PROMETHEUS · PRODUCTION
Prometheus is using too much memory and pods keep OOMKilling. How do you fix it?
Root cause: too many time series (high cardinality) or too long retention. Investigation: Prometheus UI → Status → TSDB Status shows top series by metric name and label name. Look for any label with millions of unique values — typically user_id, session_id, request_id, URL path with parameters. These are high-cardinality labels and each unique value = separate time series = memory. Immediate fix: increase memory limit and reduce retention from 15 days to 7 days. Medium-term fix: remove high-cardinality labels from metrics using metric_relabel_configs in the scrape config — drop the offending label.
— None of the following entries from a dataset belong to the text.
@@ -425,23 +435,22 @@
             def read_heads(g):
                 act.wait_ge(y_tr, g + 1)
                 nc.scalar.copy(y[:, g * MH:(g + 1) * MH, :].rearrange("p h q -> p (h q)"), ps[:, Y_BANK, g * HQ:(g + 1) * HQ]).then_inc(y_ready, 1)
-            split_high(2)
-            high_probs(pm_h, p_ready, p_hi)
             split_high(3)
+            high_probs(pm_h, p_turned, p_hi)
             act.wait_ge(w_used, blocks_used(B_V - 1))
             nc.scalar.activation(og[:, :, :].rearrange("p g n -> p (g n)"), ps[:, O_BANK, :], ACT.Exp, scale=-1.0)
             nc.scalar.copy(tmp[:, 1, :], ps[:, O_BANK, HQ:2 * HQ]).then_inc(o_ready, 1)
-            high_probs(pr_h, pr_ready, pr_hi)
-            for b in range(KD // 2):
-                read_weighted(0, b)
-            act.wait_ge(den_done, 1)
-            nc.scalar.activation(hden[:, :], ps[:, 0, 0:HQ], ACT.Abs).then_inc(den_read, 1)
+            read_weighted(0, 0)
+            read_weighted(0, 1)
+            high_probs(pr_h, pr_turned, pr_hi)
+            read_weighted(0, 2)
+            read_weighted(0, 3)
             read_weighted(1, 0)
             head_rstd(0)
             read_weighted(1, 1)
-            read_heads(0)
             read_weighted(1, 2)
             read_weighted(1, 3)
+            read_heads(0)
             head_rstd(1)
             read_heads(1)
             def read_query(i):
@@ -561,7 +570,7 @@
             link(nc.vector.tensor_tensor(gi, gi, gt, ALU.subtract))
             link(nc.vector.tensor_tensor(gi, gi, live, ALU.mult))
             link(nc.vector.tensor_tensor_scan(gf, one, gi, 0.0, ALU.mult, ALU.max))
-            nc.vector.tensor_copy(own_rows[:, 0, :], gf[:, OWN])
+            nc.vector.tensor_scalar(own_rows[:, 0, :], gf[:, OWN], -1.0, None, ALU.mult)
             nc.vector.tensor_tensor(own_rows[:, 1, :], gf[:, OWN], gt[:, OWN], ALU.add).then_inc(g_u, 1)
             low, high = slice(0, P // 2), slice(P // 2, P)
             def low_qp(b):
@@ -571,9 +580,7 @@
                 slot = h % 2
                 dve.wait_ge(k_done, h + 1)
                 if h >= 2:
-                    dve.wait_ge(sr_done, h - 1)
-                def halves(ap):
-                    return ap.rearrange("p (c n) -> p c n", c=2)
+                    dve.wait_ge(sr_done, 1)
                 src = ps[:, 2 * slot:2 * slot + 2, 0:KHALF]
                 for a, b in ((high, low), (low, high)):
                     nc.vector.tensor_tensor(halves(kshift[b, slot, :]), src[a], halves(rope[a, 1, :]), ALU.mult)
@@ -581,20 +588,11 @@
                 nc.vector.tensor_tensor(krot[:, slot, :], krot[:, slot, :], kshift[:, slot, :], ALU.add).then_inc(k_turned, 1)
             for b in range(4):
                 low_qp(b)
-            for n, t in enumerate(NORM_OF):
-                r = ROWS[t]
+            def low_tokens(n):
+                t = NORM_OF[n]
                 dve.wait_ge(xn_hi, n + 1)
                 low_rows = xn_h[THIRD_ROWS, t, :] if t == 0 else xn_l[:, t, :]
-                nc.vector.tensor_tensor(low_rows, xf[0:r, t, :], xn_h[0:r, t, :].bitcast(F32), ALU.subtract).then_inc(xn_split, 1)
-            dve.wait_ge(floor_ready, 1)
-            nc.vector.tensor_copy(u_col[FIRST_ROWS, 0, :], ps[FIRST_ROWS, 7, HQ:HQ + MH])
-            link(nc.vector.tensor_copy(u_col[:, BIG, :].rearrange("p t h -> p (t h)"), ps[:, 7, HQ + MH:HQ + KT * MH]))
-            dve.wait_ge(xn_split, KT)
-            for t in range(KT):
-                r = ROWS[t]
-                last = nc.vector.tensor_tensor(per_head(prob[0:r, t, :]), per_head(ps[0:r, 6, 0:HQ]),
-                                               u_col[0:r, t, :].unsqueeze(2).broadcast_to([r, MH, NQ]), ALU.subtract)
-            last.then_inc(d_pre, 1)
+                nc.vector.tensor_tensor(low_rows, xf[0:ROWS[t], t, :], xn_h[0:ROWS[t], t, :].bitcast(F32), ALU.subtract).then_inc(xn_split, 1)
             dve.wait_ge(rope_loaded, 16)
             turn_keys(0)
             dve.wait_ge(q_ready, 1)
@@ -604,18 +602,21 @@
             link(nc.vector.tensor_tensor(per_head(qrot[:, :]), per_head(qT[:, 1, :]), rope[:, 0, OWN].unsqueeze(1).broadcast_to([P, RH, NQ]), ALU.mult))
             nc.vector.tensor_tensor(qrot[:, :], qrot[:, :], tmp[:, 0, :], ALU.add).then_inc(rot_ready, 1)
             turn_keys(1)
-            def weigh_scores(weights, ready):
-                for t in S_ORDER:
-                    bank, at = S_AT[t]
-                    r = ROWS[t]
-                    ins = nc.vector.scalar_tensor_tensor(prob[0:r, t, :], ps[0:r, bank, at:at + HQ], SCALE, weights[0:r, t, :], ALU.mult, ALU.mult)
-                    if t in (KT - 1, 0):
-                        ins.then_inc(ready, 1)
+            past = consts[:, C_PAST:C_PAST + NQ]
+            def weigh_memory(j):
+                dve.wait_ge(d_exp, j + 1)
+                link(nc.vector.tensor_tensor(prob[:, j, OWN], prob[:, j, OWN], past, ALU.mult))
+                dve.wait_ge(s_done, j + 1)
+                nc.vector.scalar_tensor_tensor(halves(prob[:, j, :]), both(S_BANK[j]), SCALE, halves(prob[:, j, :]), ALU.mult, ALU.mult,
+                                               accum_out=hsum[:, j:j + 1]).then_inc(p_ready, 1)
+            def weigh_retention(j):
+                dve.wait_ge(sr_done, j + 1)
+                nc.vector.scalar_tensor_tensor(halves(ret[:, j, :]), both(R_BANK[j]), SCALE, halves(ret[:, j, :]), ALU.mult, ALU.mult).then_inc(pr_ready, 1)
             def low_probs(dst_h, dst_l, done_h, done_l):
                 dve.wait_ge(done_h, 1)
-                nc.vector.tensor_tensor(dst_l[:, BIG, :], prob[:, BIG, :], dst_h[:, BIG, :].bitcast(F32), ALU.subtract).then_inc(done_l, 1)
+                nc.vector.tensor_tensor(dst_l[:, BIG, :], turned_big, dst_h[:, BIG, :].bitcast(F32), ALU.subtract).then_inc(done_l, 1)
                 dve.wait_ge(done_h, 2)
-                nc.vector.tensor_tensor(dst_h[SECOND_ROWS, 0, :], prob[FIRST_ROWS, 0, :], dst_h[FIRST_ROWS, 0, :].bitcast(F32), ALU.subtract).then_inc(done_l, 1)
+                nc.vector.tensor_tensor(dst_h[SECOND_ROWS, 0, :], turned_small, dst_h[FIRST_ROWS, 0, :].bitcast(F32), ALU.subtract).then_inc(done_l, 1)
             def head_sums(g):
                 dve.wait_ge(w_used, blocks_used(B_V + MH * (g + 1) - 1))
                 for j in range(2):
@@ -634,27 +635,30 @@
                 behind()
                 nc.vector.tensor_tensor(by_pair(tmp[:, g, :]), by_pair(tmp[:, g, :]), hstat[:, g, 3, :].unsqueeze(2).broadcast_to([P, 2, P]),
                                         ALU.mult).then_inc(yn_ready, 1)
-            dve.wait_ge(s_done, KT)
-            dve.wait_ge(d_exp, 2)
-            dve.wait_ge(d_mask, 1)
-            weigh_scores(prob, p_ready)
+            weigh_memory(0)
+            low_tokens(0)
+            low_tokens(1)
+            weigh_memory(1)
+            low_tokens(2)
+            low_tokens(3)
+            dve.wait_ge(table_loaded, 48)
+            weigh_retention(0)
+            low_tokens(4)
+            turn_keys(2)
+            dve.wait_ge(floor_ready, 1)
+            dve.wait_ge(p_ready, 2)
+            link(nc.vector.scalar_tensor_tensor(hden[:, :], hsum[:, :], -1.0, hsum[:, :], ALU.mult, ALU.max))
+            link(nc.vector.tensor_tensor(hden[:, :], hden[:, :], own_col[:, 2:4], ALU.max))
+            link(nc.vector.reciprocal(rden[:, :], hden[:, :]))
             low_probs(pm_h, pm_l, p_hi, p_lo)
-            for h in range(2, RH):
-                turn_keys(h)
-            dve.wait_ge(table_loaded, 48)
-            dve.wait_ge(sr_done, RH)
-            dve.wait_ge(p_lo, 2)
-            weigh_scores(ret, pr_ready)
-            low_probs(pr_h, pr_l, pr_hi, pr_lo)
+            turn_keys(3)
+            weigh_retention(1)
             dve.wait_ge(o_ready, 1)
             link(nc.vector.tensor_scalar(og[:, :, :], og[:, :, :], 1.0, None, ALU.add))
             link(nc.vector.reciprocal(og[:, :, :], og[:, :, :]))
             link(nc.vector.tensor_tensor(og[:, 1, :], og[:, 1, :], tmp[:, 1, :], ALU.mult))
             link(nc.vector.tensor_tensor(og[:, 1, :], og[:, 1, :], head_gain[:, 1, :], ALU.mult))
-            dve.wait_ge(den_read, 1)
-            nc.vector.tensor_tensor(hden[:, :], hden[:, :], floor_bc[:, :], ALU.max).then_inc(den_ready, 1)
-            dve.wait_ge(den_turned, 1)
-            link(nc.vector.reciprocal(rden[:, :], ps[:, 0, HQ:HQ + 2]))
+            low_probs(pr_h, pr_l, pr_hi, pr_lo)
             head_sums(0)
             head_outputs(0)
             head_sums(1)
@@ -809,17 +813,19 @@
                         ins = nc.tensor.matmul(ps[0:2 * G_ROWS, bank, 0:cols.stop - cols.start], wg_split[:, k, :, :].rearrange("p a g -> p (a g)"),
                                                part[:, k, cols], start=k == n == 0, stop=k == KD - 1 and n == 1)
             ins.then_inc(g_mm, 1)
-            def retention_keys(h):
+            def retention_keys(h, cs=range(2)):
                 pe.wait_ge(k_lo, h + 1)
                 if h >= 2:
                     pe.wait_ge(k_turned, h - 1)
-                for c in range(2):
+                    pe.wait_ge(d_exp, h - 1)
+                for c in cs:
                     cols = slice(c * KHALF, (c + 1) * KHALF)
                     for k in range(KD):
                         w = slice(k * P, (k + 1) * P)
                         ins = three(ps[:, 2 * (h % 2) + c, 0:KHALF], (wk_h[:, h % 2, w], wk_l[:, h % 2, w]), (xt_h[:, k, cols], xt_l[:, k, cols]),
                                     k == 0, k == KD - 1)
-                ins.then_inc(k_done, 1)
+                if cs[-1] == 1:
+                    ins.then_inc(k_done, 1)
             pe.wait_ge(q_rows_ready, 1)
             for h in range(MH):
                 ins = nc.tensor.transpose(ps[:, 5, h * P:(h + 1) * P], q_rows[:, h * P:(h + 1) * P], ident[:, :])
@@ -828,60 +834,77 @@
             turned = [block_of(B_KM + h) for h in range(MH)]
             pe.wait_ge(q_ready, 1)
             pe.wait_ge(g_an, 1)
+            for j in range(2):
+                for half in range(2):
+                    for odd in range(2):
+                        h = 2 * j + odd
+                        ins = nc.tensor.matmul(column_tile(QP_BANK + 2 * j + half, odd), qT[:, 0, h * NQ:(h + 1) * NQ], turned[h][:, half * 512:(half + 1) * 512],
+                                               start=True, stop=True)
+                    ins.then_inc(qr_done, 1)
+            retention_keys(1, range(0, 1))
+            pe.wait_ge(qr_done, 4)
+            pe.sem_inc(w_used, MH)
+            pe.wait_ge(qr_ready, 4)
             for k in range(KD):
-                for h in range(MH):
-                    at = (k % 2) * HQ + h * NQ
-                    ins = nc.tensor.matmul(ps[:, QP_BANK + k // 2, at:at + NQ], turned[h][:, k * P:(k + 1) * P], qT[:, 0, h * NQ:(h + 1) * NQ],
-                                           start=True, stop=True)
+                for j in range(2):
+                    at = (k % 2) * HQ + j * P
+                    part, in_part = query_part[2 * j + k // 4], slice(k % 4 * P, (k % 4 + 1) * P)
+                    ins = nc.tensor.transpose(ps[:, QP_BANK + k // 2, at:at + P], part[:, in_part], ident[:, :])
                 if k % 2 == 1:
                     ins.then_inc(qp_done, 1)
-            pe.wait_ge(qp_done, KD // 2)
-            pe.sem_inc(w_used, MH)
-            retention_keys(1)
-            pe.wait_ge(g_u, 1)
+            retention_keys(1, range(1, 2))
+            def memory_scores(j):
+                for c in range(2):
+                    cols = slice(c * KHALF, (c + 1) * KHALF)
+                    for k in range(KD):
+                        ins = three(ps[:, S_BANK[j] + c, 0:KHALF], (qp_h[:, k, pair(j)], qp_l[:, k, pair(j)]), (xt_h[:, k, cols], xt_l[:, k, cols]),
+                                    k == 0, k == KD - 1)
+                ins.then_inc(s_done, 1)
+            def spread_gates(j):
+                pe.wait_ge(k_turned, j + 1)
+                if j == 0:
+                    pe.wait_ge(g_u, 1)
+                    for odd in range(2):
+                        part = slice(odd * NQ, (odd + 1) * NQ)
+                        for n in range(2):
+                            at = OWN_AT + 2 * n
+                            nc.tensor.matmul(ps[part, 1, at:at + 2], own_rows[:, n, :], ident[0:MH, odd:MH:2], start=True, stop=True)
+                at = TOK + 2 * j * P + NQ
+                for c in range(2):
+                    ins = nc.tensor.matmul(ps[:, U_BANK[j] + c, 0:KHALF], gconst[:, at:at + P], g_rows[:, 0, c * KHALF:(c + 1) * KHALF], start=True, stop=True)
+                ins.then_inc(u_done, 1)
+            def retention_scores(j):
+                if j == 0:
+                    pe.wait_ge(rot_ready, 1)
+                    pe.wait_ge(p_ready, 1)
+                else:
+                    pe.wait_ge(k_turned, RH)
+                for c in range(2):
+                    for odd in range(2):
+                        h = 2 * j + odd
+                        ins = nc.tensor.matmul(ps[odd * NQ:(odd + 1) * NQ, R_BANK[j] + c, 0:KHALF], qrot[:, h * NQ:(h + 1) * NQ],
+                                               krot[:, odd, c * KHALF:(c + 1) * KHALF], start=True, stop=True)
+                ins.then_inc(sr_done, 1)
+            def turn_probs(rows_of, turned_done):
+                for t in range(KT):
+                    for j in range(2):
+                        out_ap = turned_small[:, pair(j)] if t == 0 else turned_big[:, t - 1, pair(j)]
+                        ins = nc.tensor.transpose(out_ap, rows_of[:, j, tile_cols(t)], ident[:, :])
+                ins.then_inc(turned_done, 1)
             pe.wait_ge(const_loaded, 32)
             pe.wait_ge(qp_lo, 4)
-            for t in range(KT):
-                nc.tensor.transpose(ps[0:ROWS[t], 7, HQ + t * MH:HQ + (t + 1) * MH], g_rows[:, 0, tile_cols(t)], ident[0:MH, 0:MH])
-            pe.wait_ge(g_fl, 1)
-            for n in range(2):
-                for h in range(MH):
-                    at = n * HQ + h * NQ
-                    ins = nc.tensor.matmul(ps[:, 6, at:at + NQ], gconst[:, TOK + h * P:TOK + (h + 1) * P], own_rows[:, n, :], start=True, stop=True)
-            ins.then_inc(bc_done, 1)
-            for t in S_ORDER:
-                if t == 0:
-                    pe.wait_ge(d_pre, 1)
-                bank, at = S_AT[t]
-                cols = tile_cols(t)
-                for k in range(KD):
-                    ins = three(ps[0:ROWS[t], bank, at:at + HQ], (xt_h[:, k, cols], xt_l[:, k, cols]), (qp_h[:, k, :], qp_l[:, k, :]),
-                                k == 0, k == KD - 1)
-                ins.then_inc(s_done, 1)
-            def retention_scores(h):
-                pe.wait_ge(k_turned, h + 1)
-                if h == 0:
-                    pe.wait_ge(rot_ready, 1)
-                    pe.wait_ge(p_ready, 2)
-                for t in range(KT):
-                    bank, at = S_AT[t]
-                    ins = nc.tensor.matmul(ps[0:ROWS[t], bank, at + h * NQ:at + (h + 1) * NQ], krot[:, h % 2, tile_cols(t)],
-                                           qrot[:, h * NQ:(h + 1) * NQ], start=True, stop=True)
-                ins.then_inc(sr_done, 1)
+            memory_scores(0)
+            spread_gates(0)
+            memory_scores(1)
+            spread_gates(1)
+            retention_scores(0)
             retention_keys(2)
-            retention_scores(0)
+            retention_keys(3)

Long-term fix: code review of application metrics — every label must have bounded cardinality. Also check for metrics that are never queried and can be dropped entirely. Recording rules help too — pre-aggregate expensive queries into new lower-cardinality series. At HPE: a developer added request_path as a label with full URL paths including query parameters. 50 million unique series in 2 hours. Fix: drop path label in relabel config, add path_prefix with only the first URL segment.
PROMETHEUS · ENGINEER
What is the difference between Prometheus rate() and increase() functions?
Both calculate how much a counter changed over a time window, but express it differently. rate(counter[5m]) gives the per-second rate of increase averaged over 5 minutes. increase(counter[5m]) gives the total increase over 5 minutes. Mathematically: increase = rate × 300 (seconds in 5 minutes). Use rate() when you care about speed — requests per second, errors per second. Use increase() when you care about total count in a window — how many restarts in the last hour, how many deploys today. Important nuance: both handle counter resets (when a process restarts and counter goes to 0) by detecting the reset and not counting it as a decrease. This is why you must use rate()/increase() instead of subtracting counter values directly.
PROMETHEUS · ARCHITECT
How do you design Prometheus alerting for a Kubernetes production cluster to avoid alert fatigue?
Alert fatigue happens when too many alerts fire, operators stop paying attention, and real incidents get missed. Prevention strategy: only alert on symptoms (user-visible impact) not causes. Symptom alert: high error rate. Cause alert: database connection timeout — often too specific. Four golden signals to always alert on: Latency (P99 > SLA), Traffic (abnormal request rate), Errors (error rate > threshold), Saturation (CPU/memory/disk approaching limit). For each alert: add FOR duration (5 minutes for critical, 15 for warning) to prevent noise from transient spikes. Add runbook_url annotation pointing to documented response. Inhibition rules: if a node is down, suppress all pod alerts from that node — the root cause is the node, not the individual pods. Group related alerts in Alertmanager: group by namespace so 50 pod alerts from one bad deployment become one grouped notification. Route by team: platform team gets infra alerts, app team gets their service alerts. Review alerts monthly — if an alert fires more than twice a week for a non-incident, it is threshold too low or not important enough.